== Records drawn from a dataset ==
====================

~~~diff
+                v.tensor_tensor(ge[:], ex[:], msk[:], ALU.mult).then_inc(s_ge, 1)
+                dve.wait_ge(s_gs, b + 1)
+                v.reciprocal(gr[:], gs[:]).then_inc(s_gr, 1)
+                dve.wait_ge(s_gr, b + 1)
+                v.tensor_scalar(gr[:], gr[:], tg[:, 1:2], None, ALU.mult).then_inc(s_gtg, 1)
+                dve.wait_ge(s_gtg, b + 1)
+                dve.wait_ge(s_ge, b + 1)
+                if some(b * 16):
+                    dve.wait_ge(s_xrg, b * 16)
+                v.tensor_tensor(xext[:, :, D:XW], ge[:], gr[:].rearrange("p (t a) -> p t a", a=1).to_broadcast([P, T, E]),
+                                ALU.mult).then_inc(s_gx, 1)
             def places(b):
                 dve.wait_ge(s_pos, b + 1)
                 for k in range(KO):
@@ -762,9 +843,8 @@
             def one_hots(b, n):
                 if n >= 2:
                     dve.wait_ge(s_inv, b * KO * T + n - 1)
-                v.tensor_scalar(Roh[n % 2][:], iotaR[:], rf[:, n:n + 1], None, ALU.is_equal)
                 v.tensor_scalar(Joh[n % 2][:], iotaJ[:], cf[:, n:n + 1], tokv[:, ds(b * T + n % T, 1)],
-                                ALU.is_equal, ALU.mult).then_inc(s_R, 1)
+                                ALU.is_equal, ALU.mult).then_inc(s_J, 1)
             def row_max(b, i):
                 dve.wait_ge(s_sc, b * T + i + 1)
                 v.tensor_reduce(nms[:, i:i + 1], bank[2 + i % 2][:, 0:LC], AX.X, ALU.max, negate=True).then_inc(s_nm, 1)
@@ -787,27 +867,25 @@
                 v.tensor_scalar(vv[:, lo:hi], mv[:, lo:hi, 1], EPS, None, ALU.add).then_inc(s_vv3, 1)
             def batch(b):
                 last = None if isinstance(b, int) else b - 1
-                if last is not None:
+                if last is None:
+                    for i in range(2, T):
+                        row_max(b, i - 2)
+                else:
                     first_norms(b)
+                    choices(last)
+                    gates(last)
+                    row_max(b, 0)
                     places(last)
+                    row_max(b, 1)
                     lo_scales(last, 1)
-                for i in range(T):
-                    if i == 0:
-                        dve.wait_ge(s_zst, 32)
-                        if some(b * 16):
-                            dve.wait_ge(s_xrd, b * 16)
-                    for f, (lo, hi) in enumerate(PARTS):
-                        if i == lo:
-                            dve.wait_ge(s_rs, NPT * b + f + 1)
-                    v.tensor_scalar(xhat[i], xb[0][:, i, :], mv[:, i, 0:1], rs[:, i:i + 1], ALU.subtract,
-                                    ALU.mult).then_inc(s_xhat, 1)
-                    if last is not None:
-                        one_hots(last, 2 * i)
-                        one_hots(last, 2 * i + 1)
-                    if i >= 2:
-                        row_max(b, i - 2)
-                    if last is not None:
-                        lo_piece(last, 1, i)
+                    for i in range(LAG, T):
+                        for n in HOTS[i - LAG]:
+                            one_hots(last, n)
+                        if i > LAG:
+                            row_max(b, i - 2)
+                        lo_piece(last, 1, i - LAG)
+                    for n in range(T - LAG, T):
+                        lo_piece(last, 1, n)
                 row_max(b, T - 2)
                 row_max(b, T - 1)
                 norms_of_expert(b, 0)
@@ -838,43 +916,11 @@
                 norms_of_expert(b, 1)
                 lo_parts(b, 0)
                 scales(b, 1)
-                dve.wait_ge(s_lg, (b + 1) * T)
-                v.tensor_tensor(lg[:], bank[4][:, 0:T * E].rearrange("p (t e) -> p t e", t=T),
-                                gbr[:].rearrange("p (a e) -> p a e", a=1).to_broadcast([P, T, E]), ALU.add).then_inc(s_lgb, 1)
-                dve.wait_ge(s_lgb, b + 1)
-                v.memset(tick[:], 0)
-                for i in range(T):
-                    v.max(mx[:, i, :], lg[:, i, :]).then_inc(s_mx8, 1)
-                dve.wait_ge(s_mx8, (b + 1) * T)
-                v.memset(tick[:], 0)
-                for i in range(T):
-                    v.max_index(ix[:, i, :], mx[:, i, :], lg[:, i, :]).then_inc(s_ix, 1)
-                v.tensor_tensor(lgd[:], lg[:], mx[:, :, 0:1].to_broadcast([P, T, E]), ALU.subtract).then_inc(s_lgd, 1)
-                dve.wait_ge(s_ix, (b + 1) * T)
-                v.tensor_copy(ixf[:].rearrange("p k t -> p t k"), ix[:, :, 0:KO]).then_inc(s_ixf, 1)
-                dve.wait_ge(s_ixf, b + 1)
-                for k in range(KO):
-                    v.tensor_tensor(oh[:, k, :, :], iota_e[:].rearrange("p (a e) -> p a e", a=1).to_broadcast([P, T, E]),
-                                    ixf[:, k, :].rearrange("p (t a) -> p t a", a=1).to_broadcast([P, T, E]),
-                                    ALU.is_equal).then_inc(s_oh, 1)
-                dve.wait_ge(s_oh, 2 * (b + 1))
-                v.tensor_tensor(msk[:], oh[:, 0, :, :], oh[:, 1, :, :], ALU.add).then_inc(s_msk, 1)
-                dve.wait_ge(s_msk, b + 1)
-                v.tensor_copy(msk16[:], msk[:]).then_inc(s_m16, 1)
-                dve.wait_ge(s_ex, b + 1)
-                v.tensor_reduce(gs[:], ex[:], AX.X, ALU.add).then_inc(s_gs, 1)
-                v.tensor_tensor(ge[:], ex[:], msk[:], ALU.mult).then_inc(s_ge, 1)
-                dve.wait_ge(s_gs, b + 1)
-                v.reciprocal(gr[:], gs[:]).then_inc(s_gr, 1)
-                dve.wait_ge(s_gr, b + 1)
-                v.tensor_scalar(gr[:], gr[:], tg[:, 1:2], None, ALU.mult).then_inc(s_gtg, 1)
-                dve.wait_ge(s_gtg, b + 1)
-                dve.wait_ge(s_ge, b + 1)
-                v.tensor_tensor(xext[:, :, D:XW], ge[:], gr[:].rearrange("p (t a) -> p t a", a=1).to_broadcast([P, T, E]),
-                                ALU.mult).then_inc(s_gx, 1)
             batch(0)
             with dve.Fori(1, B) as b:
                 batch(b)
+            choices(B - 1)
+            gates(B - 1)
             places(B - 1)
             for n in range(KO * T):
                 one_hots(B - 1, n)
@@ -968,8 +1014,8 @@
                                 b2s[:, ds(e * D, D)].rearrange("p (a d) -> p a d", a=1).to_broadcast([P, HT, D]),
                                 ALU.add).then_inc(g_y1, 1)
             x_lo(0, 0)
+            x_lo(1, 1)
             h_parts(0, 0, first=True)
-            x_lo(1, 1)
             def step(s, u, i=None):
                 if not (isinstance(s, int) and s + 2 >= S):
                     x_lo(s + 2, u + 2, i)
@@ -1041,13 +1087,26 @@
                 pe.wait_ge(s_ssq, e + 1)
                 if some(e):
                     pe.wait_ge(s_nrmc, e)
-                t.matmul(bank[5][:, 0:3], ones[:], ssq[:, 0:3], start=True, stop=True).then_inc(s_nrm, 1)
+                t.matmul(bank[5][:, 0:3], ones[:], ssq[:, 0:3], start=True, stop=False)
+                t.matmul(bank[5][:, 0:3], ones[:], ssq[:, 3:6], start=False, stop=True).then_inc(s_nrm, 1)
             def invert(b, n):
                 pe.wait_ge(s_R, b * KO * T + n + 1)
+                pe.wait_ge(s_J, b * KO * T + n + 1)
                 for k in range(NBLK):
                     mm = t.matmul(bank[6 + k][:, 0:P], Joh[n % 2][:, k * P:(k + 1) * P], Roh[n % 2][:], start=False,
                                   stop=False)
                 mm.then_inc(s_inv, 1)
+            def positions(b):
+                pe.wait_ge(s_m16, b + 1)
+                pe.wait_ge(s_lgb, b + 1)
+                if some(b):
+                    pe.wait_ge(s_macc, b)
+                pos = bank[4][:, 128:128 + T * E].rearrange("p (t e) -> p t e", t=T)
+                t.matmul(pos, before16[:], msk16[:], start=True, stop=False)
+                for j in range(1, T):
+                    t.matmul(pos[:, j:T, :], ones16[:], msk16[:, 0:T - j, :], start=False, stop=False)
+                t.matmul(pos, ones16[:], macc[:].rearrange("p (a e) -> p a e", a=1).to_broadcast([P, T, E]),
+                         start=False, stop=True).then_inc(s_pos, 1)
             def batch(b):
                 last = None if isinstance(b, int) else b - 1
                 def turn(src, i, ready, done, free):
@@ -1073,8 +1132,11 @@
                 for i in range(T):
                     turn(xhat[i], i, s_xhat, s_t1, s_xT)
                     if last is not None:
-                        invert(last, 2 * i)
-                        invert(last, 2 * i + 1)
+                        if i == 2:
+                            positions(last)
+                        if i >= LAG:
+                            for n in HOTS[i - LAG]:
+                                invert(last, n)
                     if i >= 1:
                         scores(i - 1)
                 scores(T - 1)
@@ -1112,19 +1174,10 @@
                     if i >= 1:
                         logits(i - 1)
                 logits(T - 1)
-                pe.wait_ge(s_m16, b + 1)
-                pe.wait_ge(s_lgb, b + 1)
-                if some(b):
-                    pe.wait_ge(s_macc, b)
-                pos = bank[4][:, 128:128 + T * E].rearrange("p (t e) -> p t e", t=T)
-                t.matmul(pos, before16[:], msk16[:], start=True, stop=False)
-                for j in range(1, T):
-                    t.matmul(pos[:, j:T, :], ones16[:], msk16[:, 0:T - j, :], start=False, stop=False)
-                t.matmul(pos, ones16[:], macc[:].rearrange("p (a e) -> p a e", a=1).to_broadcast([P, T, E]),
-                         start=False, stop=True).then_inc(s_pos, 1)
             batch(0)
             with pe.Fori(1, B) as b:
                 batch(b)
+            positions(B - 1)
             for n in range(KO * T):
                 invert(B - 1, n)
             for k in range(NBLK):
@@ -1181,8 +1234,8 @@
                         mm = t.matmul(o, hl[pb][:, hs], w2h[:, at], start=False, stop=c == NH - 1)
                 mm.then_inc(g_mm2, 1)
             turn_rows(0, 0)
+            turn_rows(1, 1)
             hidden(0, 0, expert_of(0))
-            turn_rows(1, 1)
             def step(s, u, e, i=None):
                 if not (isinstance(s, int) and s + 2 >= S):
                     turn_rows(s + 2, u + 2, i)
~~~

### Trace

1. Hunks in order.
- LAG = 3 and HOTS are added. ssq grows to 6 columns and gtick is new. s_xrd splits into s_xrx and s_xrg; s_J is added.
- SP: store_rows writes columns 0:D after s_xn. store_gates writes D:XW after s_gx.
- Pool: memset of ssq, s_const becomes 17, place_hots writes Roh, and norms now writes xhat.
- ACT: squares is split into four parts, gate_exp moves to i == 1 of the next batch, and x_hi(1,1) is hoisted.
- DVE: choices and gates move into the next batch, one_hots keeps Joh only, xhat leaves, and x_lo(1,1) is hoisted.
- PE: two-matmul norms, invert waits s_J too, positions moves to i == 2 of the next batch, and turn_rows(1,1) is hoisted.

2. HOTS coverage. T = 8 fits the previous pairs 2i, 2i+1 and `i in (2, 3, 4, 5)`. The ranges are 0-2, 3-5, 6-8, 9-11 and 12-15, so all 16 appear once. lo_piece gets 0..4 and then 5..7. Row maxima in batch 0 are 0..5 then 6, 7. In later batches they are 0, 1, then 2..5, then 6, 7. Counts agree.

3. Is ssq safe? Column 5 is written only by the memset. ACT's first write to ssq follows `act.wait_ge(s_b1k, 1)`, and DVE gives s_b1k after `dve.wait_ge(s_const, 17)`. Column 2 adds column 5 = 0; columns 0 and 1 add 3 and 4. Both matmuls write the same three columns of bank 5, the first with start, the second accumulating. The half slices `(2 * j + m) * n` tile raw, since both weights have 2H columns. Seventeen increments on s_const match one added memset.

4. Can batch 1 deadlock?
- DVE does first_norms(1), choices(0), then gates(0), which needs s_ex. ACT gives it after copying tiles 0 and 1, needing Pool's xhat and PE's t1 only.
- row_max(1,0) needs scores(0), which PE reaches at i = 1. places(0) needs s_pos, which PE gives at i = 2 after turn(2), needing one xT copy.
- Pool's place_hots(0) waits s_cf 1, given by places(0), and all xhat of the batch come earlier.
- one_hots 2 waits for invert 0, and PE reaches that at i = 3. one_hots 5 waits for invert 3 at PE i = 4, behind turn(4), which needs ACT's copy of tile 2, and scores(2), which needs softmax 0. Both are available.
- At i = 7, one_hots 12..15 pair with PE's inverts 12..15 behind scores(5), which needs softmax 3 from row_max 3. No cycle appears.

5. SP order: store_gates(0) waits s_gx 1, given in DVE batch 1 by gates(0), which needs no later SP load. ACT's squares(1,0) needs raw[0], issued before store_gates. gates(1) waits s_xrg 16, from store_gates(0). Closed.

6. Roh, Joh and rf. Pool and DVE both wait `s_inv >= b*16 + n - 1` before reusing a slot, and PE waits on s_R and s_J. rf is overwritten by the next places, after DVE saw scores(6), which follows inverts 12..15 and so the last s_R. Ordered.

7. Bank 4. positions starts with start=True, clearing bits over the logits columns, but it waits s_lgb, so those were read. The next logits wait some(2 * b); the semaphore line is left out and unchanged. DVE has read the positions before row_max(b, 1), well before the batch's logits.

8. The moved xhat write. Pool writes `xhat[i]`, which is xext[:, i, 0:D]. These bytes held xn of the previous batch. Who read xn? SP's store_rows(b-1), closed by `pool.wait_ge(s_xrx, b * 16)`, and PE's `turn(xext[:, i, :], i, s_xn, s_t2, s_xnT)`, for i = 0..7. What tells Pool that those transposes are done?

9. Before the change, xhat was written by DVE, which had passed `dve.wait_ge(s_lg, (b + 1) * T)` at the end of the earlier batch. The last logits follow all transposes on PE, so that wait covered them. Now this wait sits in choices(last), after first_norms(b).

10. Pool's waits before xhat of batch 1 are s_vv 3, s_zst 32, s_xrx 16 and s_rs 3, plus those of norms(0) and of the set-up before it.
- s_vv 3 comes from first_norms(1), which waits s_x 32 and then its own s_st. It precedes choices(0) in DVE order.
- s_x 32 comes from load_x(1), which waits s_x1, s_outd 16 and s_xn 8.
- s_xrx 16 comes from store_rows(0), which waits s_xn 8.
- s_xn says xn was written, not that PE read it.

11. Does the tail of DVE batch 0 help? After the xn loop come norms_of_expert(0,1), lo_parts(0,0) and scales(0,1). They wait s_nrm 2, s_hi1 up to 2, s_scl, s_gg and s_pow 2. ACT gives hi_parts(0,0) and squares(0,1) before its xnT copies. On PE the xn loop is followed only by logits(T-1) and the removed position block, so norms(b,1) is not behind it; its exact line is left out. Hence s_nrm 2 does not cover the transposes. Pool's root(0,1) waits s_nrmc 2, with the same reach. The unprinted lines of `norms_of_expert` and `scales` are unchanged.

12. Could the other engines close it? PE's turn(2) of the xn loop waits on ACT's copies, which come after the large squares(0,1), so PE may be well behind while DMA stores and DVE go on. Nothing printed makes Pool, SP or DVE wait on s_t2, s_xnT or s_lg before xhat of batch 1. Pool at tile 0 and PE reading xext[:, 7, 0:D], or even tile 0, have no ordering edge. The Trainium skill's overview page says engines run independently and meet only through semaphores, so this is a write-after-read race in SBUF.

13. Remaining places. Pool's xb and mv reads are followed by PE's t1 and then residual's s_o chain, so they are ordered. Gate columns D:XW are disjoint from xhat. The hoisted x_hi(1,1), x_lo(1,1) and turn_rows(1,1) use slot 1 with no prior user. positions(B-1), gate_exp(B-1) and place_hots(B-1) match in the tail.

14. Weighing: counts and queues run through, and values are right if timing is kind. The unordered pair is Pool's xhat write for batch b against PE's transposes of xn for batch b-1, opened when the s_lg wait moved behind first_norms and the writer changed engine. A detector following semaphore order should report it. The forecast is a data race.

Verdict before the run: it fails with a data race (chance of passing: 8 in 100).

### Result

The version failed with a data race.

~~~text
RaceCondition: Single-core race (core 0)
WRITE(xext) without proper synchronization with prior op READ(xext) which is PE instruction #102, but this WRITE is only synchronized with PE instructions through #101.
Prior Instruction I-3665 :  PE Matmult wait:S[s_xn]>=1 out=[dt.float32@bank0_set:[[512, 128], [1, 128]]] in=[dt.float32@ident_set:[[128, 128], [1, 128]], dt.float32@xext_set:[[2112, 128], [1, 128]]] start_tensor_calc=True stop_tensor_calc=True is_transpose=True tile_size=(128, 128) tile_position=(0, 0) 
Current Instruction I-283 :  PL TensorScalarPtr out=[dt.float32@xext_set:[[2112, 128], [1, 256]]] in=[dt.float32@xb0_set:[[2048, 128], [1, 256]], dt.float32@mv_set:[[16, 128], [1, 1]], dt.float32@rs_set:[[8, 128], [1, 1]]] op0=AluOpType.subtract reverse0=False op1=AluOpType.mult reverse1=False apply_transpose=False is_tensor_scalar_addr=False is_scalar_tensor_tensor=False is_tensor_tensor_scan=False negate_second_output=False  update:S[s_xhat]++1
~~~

====================

== Your instructions ==
All that is needed is the line containing "14. Weighing: counts" and each line after it to the end of the data above, set down exactly.

== Output for this task ==
14. Weighing: counts and queues run through, and values are right if timing is kind. The unordered pair is Pool's xhat write for batch b against PE's transposes of xn for batch b-1, opened when the s_lg wait moved behind first_norms and the writer changed engine. A detector following semaphore order should report it. The forecast is a data race.

Verdict before the run: it fails with a data race (chance of passing: 8 in 100).

### Result

The version failed with a data race.

~~~text
RaceCondition: Single-core race (core 0)
WRITE(xext) without proper synchronization with prior op READ(xext) which is PE instruction #102, but this WRITE is only synchronized with PE instructions through #101.
Prior Instruction I-3665 :  PE Matmult wait:S[s_xn]>=1 out=[dt.float32@bank0_set:[[512, 128], [1, 128]]] in=[dt.float32@ident_set:[[128, 128], [1, 128]], dt.float32@xext_set:[[2112, 128], [1, 128]]] start_tensor_calc=True stop_tensor_calc=True is_transpose=True tile_size=(128, 128) tile_position=(0, 0) 
Current Instruction I-283 :  PL TensorScalarPtr out=[dt.float32@xext_set:[[2112, 128], [1, 256]]] in=[dt.float32@xb0_set:[[2048, 128], [1, 256]], dt.float32@mv_set:[[16, 128], [1, 1]], dt.float32@rs_set:[[8, 128], [1, 1]]] op0=AluOpType.subtract reverse0=False op1=AluOpType.mult reverse1=False apply_transpose=False is_tensor_scalar_addr=False is_scalar_tensor_tensor=False is_tensor_tensor_scan=False negate_second_output=False  update:S[s_xhat]++1
~~~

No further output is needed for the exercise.